> [Provided records]:
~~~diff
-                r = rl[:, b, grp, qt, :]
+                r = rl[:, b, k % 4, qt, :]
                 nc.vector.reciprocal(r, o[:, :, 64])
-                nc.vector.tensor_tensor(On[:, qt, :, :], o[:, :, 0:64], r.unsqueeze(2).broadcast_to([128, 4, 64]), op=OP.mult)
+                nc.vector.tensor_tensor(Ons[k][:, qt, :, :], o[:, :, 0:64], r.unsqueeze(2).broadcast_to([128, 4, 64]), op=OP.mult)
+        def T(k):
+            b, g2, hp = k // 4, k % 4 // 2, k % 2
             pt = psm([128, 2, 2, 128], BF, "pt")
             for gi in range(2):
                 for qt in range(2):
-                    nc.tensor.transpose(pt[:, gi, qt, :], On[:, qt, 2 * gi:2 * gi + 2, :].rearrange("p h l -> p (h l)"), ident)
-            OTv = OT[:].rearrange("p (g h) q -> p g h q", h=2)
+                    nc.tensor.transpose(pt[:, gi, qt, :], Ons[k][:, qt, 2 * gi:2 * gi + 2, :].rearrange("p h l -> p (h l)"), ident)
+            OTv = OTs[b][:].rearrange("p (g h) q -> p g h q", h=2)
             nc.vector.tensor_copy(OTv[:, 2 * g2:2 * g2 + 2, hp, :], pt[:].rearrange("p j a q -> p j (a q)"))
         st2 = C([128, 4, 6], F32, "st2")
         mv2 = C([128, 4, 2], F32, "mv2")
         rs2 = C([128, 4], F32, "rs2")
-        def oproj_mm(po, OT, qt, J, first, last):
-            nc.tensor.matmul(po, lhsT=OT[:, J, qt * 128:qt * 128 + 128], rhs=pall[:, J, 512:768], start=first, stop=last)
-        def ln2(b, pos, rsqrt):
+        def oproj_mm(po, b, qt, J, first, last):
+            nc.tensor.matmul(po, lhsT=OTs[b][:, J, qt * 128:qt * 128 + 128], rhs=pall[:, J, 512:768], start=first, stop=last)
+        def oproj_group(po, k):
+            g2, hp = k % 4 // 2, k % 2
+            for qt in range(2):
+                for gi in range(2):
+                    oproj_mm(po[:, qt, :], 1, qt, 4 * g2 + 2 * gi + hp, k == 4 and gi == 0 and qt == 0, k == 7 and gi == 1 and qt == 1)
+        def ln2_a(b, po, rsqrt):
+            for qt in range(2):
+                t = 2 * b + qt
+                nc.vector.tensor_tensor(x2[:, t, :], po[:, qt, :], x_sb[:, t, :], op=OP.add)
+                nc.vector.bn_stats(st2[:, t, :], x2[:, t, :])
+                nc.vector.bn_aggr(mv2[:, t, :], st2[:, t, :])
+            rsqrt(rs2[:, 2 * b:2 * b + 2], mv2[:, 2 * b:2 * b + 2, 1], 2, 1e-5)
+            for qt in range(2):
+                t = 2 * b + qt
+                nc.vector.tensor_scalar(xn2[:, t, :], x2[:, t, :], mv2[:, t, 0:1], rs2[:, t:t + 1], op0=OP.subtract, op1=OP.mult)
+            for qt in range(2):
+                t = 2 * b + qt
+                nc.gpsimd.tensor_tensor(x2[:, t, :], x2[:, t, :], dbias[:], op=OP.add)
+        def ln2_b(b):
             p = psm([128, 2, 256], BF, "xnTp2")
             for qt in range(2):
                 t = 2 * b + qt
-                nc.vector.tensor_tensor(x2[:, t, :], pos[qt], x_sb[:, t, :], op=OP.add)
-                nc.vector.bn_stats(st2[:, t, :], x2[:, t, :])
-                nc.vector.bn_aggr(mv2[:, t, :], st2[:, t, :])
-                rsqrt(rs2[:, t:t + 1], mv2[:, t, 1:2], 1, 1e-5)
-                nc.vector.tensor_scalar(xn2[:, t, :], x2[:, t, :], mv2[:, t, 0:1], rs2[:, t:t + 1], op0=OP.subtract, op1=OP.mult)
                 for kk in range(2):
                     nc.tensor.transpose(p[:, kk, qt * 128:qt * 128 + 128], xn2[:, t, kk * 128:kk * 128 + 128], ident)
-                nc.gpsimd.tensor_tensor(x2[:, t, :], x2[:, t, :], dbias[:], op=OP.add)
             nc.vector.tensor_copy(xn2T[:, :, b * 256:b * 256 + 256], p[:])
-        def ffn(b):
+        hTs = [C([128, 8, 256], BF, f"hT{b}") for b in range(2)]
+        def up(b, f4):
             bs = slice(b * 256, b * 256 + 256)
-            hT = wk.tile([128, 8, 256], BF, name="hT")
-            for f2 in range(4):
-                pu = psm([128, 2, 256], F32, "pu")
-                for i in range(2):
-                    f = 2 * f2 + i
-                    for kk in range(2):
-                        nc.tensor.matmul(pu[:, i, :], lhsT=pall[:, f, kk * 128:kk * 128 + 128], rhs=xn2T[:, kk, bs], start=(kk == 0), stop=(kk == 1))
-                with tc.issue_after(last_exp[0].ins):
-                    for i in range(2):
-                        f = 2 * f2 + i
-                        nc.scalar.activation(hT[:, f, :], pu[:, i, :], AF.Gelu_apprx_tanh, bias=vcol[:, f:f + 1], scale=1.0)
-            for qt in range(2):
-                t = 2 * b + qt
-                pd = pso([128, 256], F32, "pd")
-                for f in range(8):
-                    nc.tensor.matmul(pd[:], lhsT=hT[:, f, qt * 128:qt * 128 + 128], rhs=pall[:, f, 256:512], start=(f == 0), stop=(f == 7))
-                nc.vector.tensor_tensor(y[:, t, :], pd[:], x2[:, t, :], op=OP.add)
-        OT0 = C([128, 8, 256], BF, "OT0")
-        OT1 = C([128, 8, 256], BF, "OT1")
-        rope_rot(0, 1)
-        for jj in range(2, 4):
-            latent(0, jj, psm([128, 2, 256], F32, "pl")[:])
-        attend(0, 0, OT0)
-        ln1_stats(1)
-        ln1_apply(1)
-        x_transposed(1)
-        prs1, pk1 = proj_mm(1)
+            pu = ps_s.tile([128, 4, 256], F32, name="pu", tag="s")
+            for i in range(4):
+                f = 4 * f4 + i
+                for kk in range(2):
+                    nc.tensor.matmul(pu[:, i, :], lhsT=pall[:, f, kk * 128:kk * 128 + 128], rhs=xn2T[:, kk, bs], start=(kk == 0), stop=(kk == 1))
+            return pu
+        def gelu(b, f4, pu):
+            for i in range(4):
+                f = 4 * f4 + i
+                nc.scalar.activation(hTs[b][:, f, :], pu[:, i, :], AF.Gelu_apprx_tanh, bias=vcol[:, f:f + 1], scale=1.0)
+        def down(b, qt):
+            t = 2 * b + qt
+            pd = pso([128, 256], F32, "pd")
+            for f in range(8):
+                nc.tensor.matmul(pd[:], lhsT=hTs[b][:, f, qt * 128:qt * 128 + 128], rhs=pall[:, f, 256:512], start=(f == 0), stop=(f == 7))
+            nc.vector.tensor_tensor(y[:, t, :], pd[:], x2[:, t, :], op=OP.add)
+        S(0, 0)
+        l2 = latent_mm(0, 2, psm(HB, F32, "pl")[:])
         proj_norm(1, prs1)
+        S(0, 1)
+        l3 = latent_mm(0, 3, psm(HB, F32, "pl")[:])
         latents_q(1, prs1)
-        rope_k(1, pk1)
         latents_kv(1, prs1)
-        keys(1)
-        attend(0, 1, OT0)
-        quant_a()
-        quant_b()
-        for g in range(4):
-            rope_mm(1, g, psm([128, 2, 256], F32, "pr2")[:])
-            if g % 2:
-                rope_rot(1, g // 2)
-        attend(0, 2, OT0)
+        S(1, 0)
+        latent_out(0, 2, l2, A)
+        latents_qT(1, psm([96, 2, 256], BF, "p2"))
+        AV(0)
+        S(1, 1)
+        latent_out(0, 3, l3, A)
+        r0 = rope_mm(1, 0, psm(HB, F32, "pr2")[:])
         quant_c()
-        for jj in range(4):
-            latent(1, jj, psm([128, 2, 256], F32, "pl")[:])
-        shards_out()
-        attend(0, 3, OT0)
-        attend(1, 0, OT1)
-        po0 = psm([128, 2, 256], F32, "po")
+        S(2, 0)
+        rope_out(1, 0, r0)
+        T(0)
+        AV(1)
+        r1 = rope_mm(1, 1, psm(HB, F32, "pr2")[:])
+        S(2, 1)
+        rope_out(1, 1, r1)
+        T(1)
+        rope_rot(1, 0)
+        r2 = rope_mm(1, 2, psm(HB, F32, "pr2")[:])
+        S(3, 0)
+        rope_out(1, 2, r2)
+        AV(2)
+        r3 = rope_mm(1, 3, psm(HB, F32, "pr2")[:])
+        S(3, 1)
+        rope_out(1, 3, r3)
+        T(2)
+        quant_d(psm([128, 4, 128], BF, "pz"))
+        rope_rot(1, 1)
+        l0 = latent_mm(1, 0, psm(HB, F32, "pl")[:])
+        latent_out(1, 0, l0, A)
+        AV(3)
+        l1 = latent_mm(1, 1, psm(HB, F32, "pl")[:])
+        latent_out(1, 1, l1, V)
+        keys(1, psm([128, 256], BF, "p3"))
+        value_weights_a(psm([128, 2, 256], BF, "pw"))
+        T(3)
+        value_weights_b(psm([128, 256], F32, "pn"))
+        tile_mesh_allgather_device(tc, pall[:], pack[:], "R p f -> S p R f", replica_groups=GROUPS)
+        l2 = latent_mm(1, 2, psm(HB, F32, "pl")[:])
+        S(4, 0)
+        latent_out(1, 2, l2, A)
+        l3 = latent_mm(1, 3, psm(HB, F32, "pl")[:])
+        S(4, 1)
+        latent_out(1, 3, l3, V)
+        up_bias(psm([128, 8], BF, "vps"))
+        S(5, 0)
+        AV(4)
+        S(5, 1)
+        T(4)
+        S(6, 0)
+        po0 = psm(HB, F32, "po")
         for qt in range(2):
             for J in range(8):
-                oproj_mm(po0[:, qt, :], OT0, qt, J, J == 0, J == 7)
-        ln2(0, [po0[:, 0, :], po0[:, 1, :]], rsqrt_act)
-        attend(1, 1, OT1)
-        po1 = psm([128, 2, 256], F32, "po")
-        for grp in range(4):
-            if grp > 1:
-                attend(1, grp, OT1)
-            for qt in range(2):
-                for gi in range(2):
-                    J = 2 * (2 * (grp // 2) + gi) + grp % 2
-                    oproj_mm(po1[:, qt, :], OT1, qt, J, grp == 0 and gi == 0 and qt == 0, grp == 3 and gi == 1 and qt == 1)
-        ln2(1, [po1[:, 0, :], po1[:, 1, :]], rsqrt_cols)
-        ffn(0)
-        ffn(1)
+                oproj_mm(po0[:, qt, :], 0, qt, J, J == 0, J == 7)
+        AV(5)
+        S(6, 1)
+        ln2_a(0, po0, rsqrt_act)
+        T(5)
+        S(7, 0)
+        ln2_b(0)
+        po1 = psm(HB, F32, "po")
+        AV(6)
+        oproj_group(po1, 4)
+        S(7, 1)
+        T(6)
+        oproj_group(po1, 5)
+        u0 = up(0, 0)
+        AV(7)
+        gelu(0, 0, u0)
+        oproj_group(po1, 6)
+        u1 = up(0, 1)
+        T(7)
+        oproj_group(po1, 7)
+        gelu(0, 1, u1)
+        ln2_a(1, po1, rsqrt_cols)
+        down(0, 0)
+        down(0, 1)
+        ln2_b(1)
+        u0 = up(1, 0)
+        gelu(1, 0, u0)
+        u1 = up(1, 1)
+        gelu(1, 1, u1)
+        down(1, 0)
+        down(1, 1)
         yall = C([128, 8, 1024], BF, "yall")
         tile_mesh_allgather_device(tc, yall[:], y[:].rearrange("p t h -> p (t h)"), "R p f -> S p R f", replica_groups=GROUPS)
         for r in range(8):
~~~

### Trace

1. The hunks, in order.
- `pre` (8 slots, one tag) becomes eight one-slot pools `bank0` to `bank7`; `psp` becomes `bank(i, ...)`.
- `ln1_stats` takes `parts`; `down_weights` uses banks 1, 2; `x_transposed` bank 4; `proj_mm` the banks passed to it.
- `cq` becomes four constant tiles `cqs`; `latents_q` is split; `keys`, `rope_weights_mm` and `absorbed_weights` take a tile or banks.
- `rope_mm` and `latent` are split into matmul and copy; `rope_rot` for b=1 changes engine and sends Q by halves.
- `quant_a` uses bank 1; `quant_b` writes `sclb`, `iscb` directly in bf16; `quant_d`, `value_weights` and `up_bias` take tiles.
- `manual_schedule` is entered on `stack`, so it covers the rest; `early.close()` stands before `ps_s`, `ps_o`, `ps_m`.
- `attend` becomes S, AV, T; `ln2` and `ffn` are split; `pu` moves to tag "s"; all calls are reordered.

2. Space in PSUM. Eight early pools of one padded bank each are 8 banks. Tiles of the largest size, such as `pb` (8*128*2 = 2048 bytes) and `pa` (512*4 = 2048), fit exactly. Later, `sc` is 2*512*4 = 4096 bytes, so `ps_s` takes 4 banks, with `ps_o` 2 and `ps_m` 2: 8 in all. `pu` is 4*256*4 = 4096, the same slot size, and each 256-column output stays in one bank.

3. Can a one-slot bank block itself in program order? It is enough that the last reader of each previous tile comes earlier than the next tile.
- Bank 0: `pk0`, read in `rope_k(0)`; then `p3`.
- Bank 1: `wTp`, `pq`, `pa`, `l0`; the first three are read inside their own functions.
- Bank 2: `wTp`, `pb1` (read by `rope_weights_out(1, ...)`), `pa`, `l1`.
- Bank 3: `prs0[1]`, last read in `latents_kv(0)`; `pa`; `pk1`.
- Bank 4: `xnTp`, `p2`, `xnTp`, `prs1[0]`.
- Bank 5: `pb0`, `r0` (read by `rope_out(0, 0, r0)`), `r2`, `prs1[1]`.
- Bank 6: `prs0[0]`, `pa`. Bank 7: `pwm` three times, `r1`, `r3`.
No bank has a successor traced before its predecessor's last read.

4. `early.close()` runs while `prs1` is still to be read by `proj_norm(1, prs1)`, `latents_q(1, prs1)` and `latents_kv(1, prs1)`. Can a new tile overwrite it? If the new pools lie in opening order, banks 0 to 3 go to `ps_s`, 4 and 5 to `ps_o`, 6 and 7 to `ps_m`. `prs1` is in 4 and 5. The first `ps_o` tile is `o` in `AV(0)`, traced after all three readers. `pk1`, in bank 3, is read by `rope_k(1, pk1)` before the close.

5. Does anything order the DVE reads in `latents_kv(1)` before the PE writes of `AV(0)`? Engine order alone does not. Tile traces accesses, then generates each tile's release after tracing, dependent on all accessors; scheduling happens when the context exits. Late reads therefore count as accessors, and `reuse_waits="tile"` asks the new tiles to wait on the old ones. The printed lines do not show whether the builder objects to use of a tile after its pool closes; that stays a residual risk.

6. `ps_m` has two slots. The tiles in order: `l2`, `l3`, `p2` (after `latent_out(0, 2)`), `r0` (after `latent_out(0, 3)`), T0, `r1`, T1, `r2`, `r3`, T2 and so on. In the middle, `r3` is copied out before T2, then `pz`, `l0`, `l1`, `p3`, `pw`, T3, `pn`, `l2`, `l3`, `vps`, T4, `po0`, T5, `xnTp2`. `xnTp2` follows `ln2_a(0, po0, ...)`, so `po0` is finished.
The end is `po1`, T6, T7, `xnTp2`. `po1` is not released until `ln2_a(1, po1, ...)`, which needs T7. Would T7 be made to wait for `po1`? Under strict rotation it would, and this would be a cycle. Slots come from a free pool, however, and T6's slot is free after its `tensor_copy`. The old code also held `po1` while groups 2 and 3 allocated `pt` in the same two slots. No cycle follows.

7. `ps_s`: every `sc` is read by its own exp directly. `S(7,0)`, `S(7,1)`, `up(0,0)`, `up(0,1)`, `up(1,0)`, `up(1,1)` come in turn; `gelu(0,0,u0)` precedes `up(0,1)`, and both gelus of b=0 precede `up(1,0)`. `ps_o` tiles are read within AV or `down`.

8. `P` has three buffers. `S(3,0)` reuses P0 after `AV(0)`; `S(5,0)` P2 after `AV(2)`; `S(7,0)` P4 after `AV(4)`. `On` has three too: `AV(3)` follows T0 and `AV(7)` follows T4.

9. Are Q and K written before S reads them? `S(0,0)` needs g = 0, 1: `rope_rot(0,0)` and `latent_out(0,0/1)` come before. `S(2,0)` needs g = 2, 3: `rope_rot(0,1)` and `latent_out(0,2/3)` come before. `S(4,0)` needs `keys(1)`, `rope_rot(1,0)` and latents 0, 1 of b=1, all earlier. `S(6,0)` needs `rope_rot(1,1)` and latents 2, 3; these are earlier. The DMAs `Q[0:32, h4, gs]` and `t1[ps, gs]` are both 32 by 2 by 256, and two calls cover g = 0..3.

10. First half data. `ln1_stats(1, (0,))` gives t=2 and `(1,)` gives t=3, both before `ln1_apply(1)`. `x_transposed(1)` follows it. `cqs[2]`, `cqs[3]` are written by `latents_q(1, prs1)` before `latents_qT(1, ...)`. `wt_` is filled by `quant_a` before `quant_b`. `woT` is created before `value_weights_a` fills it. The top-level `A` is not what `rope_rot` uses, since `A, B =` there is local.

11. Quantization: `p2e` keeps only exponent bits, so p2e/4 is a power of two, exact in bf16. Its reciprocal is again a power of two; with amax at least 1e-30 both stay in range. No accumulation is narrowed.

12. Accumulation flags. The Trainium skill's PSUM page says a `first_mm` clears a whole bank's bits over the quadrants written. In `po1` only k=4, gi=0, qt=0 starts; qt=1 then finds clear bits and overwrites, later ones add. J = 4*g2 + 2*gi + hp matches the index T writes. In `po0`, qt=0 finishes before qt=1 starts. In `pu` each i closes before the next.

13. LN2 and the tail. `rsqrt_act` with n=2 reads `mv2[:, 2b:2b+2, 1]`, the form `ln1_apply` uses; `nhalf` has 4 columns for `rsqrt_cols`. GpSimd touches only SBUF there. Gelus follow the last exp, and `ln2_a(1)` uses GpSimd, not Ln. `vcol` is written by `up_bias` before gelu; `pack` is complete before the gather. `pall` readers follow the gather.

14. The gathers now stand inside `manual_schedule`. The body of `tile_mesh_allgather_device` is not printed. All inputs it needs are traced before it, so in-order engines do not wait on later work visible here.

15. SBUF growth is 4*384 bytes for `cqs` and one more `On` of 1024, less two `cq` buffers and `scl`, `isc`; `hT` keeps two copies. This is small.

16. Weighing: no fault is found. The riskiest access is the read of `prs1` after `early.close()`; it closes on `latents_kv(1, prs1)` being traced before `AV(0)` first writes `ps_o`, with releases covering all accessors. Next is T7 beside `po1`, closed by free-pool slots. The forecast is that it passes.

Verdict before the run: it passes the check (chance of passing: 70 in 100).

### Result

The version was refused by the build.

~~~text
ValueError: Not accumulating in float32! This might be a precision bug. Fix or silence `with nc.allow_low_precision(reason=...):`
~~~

> [Problem description]: Using the entries above, copy out all lines that contain the string "buffers".

> [Response area]:
8. `P` has three buffers. `S(3,0)` reuses P0 after `AV(0)`; `S(5,0)` P2 after `AV(2)`; `S(7,0)` P4 after `AV(4)`. `On` has three too: `AV(3)` follows T0 and `AV(7)` follows T4.
15. SBUF growth is 4*384 bytes for `cqs` and one more `On` of 1024, less two `cq` buffers and `scl`, `isc`; `hT` keeps two copies. This is small.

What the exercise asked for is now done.